_Records for the exercise_
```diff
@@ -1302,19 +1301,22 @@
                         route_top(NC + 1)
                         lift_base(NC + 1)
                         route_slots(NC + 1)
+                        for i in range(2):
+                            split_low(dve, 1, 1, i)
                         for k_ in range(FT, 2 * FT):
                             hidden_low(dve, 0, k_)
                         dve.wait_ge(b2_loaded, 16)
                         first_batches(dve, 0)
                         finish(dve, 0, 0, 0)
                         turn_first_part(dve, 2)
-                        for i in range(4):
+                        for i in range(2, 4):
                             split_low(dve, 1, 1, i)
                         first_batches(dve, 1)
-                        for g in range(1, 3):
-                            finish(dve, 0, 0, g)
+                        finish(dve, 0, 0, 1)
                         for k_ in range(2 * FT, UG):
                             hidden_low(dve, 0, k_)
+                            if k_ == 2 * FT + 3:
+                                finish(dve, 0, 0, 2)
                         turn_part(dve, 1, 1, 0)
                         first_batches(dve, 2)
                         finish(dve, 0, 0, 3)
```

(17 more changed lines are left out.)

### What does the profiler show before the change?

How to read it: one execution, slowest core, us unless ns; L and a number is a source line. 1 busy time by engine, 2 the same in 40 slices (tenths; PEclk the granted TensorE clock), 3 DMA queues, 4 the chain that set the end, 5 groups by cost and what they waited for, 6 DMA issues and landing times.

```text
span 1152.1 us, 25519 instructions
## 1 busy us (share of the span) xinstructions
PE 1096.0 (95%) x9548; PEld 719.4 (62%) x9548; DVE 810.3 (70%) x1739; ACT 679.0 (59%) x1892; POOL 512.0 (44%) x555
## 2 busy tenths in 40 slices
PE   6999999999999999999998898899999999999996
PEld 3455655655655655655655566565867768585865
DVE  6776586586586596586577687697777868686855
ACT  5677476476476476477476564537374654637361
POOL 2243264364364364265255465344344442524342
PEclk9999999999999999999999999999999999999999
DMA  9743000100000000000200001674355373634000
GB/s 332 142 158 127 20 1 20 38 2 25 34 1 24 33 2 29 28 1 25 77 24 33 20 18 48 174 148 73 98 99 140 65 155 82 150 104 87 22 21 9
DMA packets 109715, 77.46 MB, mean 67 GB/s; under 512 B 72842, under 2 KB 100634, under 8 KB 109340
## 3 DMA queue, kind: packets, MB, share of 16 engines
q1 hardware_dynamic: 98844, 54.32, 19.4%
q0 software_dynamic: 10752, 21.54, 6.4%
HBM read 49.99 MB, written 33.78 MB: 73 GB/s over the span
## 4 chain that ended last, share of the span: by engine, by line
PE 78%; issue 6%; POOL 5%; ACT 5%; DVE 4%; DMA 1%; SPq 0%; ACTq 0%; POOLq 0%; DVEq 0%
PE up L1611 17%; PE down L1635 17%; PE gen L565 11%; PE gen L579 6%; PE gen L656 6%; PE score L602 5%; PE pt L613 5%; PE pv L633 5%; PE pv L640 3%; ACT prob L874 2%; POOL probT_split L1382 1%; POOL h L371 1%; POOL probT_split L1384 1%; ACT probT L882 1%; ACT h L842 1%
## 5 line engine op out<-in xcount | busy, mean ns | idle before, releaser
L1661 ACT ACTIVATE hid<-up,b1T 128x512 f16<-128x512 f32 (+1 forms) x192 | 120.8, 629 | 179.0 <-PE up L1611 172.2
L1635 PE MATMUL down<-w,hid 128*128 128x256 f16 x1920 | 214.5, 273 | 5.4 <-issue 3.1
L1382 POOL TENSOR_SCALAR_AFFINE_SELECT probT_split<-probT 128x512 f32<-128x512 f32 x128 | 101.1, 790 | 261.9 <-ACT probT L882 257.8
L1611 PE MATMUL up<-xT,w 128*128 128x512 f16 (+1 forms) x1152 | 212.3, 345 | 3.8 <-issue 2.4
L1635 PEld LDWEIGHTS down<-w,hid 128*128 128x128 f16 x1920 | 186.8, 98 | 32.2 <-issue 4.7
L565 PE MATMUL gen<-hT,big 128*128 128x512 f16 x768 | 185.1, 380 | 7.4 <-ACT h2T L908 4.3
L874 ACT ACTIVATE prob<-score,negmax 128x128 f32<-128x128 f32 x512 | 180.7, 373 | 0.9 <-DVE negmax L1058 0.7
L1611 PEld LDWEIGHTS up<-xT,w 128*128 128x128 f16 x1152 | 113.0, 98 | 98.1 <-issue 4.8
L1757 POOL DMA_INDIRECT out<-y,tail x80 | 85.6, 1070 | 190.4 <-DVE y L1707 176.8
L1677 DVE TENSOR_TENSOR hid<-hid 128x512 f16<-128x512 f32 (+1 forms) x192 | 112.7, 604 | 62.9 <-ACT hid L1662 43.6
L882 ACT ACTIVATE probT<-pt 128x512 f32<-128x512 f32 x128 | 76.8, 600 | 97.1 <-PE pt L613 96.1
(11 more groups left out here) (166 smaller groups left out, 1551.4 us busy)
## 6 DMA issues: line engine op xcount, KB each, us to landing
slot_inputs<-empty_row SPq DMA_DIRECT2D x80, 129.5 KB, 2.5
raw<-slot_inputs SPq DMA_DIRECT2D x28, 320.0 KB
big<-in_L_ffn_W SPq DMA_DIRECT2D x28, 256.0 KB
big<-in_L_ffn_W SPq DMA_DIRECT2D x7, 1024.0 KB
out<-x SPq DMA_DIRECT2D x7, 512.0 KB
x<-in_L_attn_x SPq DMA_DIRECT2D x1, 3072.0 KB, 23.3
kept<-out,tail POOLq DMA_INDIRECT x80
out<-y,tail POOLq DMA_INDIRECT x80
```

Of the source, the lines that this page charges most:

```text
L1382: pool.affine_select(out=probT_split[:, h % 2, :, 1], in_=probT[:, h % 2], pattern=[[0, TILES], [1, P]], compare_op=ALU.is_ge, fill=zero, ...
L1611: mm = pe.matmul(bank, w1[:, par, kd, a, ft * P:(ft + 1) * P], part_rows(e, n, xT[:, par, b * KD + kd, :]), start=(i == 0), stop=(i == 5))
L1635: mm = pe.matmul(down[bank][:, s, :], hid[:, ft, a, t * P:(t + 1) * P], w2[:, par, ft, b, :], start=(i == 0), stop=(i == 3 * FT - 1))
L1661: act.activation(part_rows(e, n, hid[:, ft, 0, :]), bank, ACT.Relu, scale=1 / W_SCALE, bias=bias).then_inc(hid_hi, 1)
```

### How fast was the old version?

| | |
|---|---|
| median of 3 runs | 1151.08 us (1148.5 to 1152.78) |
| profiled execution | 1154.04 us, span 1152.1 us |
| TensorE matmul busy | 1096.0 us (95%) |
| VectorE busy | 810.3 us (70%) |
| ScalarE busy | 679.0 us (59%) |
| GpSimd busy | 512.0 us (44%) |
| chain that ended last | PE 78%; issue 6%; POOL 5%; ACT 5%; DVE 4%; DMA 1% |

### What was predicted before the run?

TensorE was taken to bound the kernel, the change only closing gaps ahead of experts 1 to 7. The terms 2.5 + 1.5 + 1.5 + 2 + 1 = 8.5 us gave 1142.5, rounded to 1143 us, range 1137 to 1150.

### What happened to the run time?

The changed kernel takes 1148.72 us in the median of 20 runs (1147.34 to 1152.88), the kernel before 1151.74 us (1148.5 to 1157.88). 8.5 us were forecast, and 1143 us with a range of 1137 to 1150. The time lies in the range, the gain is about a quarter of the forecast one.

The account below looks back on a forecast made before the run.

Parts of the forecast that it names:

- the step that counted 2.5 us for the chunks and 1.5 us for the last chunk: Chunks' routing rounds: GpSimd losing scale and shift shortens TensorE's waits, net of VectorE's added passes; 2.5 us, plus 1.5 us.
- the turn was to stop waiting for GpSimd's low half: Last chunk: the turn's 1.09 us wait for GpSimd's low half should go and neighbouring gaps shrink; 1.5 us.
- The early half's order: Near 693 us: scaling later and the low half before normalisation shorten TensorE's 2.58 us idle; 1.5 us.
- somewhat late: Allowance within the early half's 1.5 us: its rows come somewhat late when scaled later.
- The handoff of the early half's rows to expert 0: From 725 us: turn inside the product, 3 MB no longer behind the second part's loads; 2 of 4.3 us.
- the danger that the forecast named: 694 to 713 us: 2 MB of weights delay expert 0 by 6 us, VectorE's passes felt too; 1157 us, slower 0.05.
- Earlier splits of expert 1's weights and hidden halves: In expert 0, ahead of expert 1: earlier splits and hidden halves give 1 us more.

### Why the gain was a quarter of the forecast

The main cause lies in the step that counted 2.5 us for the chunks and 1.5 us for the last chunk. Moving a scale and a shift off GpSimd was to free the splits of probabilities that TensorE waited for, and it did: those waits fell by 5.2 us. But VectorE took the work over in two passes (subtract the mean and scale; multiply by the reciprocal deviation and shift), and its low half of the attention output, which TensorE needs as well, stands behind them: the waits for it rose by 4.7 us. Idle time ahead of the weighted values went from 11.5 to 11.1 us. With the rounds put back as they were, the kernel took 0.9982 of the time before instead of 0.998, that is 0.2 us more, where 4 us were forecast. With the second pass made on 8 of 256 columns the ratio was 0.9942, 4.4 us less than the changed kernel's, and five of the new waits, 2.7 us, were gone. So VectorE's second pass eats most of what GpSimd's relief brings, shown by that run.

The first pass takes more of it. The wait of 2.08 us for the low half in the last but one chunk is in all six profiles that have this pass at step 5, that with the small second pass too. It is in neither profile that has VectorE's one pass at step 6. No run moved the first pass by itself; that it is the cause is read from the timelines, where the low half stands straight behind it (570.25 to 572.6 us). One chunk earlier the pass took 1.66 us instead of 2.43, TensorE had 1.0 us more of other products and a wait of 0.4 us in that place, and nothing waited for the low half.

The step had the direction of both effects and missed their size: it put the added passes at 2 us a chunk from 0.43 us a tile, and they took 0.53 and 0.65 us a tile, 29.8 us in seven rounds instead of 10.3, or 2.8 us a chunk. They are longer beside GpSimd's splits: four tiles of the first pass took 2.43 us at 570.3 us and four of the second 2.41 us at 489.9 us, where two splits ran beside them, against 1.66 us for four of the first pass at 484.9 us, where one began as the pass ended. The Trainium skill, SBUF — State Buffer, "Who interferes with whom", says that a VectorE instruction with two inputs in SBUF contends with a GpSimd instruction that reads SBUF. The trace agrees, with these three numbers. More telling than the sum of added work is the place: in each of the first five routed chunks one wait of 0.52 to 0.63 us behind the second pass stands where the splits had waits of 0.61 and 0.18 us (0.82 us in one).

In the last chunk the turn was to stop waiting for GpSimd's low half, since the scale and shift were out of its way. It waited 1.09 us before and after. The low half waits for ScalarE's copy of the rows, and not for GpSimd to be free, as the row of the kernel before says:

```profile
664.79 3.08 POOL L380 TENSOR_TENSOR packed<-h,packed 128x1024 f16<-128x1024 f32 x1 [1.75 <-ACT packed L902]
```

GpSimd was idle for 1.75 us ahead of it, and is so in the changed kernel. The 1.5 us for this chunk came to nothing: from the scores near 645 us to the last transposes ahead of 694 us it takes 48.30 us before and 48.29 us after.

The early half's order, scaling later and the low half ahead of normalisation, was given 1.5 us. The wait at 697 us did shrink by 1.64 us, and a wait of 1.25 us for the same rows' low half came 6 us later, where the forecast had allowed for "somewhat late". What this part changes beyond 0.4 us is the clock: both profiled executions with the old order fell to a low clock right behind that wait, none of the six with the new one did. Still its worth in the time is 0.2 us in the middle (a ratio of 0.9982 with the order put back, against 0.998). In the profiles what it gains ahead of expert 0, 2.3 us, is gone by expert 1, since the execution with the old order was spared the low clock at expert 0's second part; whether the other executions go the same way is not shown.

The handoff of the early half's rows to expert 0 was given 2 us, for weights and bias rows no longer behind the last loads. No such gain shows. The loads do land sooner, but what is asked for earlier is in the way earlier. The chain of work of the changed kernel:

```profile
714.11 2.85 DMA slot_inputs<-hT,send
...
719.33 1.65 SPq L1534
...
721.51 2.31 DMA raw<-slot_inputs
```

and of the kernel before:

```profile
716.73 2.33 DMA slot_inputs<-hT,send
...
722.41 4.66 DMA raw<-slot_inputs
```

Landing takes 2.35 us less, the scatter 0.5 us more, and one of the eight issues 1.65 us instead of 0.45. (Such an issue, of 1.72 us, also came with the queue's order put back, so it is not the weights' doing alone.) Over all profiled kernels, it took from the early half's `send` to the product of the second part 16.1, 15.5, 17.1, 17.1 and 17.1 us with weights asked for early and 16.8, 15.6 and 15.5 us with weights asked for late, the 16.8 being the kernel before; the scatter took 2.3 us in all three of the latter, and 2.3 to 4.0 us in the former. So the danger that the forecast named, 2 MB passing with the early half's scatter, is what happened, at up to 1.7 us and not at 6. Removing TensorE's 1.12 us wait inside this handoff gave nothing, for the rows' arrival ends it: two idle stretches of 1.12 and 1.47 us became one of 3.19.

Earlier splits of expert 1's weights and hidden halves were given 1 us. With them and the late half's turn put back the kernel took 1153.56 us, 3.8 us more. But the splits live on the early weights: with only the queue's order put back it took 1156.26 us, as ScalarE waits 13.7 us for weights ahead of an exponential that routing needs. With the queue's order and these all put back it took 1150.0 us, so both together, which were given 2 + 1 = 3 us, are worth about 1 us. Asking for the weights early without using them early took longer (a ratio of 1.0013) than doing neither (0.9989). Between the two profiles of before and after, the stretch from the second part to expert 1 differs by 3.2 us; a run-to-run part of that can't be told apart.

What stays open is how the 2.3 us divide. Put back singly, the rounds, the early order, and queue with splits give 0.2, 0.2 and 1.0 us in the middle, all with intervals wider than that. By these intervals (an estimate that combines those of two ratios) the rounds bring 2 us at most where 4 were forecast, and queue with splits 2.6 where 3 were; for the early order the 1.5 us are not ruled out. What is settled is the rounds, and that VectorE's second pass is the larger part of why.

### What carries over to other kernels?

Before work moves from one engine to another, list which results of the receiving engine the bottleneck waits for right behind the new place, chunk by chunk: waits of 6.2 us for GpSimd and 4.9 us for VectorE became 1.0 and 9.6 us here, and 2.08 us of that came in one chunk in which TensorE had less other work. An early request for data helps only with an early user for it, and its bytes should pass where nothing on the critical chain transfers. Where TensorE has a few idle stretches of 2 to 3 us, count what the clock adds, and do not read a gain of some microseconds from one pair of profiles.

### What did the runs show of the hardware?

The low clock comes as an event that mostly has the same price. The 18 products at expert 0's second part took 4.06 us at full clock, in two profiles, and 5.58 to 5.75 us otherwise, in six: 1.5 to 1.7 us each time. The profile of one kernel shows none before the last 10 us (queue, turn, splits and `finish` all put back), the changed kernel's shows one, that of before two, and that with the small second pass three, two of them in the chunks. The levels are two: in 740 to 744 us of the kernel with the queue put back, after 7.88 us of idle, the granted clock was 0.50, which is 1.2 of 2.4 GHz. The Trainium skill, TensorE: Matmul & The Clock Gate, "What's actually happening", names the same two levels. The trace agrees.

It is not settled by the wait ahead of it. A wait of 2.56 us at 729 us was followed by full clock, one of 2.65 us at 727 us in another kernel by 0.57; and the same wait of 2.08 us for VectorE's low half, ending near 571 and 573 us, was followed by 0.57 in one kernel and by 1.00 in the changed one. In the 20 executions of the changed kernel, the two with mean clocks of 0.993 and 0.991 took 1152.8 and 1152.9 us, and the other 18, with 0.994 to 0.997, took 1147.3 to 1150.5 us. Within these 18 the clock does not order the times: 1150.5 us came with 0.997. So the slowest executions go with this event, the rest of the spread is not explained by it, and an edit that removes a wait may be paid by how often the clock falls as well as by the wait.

_Task goal_
Go through the records above and count the lines with the word "source" in them. Answer with the number only.

_Answer_
2